While not quite a fair standard of comparison, I now find it impossible not to judge fantasy action spectaculars against the high standard set by Baahubali, S.S. Rajamouli’s as-yet-peerless South Indian tale of epic imperial intrigue. Topping out over six hours split across two volumes, the movie is a bingeable event in itself, a feast for the senses pumped up with all the hallmarks of the modern special-effects blowout, but burdened by none of its rules. Familiar in form and pacing yet possessed with a hallucinatory creative abandon utterly alien to most American blockbusters, it’s exactly the type of liberating experience many viewers are seeking when streaming something unknown, taking a chance on an exotic change of pace from an unfamiliar film industry.
With streaming services now offering up the alluring fruits of so many underexplored regional genres, it’s hard not to keep chasing this kind of rare high. It’s that search which led me to Tam Cam: The Untold Story, a 2016 Vietnamese fairy-tale extravaganza, based on an antique saga of palace intrigue and familial betrayal. While not exactly stellar, the film offers a pleasant sort of double diversion, untrammeled spectacle filtered through the lens of a foreign culture’s views on how such spectacle should be conducted. In this case, that mostly means great costumes, soaring landscapes and vivid colors, national pride reimagined as cinematic grandeur, in a story that unfortunately courts stately seriousness instead of pursuing the full-on gonzo possibilities of the pulp format.
This may have something to do with the fact that big-budget Vietnamese cinema apparently tends to hew closer to the Chinese national variant than the free-form experimentation of Hong Kong or India’s multifarious output, with a heavy focus on historical source material as a reliable narrative well and confirmation of a deep cultural history. Tam Cam accordingly follows a fairly standard Wuxia template, with filial values affirmed amid the rushing onslaught of high-wire stunt theatrics and sweeping forestial battles.
The story here concerns Tam (Ha Vi), and her struggles against her duplicitous stepsister Cam (Ninh Duong Lan Ngoc) and sinister stepmother Di ghe (Veronica Ngo, also directing), as they attempt to separate her from the noble prince whose heart she has captured. At first identical to Cinderella (the two likely share the same ancient root, in the Greek tale of Rhodopis), the story quickly departs on several tangents involving reincarnation and supernatural villainy, leaving that familiar story far behind. The twisting thrill-ride that results is a good reminder of the importance of checking expectations and approaching each filmic context with fresh eyes, even when a movie seems to be sticking close to a well-established formula.
One example is the disorienting way Tam Cam mixes humor into otherwise stiffly serious costume drama, in a way that often makes it seem like it’s parodying itself. It isn’t, yet the apparent camp of these moments, paired with certain characters coded in a way that to might seem to indicate homosexuality to American audiences, creates a false sense of security that requires a little work to be bypassed. Conversely, there are large swaths of the movie whose effect is just as dull and tired as they seem, although that effect might not be the same for Vietnamese audiences, watching stupendous special effects transposed onto an indigenous legend for the first time. The ending, in which a scorpion man fights an ape man for what seems like 15 minutes, would likely play as flat either way, collapsing into the chaotic mishmash of green-screened incoherence well known to anyone who’s seen a Marvel movie.

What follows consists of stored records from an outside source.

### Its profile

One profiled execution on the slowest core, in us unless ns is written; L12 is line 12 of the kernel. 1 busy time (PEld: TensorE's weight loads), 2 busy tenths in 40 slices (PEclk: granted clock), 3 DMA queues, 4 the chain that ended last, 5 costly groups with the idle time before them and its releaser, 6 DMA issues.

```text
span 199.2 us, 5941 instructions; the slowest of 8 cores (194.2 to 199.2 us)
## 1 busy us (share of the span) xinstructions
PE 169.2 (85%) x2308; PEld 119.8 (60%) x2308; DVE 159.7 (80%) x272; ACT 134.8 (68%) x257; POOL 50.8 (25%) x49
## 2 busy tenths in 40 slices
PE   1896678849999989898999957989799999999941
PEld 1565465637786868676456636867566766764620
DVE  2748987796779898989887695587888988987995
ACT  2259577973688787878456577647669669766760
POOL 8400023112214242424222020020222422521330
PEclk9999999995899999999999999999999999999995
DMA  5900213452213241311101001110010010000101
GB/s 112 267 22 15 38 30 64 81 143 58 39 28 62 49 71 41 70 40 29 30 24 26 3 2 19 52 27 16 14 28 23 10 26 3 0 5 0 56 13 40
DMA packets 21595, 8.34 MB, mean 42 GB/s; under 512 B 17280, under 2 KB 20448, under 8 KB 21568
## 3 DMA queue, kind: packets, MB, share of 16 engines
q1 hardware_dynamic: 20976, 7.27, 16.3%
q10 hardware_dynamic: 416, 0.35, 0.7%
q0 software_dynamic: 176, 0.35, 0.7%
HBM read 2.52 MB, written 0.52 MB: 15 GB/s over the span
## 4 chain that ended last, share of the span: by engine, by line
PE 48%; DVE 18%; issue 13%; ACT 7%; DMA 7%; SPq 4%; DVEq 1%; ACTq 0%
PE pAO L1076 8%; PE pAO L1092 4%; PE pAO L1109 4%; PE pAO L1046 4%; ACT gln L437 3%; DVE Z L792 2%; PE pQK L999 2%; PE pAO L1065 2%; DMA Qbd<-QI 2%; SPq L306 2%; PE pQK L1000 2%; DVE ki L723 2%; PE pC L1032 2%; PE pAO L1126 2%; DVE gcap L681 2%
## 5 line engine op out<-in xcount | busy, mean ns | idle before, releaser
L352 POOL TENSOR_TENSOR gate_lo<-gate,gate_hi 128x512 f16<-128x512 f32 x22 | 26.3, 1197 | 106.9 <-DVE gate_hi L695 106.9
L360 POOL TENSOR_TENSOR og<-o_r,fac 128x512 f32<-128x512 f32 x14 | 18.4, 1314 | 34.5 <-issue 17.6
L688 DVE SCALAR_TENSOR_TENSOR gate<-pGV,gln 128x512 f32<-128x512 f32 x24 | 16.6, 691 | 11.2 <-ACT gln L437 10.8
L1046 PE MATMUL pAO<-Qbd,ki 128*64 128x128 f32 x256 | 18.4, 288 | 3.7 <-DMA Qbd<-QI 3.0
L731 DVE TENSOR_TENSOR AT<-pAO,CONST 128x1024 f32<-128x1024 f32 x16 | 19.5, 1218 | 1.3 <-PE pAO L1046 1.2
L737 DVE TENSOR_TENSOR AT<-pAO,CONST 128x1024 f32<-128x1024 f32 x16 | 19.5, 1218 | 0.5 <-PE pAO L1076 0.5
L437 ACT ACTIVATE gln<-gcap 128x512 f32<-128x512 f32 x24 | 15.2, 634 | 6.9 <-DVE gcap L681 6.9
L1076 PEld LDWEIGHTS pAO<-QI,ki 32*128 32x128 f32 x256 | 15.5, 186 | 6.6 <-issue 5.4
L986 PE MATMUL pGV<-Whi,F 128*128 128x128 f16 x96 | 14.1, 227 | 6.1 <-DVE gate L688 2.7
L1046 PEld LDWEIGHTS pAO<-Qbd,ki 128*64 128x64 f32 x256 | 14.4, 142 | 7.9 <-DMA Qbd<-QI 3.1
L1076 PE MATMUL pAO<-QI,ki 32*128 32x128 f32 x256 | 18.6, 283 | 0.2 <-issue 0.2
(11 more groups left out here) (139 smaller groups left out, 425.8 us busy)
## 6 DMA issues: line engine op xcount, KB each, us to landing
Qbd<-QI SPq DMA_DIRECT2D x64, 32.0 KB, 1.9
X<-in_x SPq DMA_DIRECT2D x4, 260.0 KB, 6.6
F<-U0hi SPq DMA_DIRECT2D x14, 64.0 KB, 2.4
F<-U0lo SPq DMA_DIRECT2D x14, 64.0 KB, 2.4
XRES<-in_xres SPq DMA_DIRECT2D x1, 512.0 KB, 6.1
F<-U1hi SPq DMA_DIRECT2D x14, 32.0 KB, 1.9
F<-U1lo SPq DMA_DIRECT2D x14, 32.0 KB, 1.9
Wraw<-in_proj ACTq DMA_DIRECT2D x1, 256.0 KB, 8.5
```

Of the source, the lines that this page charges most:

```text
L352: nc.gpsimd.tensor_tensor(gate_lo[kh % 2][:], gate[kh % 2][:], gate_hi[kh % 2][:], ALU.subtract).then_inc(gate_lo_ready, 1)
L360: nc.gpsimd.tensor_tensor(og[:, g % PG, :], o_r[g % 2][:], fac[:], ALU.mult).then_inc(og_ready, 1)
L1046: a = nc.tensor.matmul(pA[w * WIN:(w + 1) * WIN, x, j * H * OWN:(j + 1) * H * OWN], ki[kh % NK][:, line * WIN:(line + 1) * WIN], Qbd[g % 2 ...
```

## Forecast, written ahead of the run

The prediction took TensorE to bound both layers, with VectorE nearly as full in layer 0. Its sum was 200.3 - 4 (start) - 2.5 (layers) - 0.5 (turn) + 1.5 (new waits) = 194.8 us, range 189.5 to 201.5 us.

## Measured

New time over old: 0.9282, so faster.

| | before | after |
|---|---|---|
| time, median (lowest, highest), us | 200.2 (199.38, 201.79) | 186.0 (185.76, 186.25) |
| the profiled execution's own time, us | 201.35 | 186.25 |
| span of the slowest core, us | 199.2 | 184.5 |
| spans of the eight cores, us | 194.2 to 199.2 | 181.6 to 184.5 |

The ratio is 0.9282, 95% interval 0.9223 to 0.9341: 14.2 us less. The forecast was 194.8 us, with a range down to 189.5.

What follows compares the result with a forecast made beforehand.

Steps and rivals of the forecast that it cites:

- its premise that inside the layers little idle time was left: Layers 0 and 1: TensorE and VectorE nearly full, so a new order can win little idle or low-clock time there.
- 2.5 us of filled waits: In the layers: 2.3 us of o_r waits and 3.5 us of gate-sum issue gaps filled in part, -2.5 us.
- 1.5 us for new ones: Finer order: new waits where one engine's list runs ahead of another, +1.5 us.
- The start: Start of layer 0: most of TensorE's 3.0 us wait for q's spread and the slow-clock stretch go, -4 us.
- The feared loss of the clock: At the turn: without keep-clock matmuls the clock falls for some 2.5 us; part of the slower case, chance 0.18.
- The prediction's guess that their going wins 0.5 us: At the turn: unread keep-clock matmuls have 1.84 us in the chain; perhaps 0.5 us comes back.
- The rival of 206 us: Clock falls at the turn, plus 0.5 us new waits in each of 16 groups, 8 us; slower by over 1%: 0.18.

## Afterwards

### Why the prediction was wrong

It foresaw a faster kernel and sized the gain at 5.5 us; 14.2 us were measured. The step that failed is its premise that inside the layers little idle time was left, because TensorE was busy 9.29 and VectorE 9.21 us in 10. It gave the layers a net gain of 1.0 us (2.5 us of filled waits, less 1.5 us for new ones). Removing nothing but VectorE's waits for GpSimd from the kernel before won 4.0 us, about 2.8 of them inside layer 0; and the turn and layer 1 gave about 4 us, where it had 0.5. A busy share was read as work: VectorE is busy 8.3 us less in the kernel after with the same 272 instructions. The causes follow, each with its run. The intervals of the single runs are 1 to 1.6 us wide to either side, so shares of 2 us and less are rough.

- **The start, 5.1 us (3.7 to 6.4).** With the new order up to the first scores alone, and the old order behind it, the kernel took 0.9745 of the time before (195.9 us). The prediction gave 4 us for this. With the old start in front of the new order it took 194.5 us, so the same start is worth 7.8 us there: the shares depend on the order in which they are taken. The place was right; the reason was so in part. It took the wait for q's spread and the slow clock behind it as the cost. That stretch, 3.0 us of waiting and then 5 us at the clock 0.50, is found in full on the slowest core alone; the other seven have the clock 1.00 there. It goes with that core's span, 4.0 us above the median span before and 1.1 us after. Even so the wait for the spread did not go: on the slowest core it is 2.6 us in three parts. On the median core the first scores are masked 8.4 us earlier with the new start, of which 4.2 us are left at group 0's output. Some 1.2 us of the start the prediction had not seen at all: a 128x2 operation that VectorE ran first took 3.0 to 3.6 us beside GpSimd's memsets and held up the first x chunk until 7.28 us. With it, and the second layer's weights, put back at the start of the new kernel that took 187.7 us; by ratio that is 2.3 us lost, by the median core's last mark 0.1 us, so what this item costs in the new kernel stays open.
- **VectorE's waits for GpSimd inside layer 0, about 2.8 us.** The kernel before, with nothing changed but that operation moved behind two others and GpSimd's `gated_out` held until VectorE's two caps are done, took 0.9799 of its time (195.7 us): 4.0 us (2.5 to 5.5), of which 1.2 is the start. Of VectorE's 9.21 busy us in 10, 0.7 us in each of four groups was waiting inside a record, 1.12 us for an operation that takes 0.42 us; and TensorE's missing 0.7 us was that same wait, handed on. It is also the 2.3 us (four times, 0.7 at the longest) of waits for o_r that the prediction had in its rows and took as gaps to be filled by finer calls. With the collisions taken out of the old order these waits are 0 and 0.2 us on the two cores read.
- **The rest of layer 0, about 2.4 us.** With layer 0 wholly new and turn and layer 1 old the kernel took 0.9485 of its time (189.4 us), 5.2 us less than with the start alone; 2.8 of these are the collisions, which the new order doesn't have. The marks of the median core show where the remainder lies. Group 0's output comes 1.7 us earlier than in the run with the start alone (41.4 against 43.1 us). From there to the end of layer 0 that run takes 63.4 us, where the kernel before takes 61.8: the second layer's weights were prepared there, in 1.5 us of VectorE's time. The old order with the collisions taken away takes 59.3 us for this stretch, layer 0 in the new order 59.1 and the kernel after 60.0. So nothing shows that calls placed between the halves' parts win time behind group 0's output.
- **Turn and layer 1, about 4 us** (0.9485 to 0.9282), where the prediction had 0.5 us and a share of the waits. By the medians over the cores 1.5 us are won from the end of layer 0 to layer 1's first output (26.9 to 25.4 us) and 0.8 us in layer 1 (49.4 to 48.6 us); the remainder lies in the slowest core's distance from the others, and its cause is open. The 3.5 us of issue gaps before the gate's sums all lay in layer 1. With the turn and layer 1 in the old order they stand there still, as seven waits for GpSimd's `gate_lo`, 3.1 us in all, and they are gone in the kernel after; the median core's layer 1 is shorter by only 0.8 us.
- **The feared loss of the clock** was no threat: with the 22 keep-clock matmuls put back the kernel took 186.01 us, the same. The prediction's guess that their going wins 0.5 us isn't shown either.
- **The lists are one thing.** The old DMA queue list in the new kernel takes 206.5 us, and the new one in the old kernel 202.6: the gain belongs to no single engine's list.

It’s this kind of deadening beat-em-up pummeling that punctures the illusion of seeing something new. The experience is therefore a mixed one, those accents of novelty and ingenuity ultimately flattened by the same rote action and crude moralizing on display everywhere else. Clear-cut distinctions of good and evil are confirmed across speaker-rattling battle scenes, individuality ironed out by the dictates of filmmaking by software. The original fairy tale, by comparison, ends with the beyond-Brothers-Grimm-style touch of the stepmother eating her daughter’s corpse boiled into a fish-sauce like paste, then dying of shock upon discovering her skull at the bottom of the jar. Such a dark finish would make for a wicked grace note, yet it’s of course elided in place of a romantic conclusion that’s more concerned with uplift than dramatic consequences.
None of these negatives cut deep enough to fully invalidate the film’s viability as a diverting viewing experience, especially considering the inherently low buy-in cost of streaming. At minimum, Tam Cam is worth watching as part of a continuing survey on how the disease of the mainstream Hollywood blockbuster is spreading across the globe, particularly when cross-bred with the specific eccentricity of Chinese wire-fu. Despite this spreading pall of sameness, dazzling divergences still exist, and even the leaching away of regional differences at least leaves some fascinating residue. A snapshot from one of countless burgeoning local industries, Tam Cam serves as a reminder of how interconnected global cinema has become, disparate locations pulled ever closer together, the world growing smaller every day.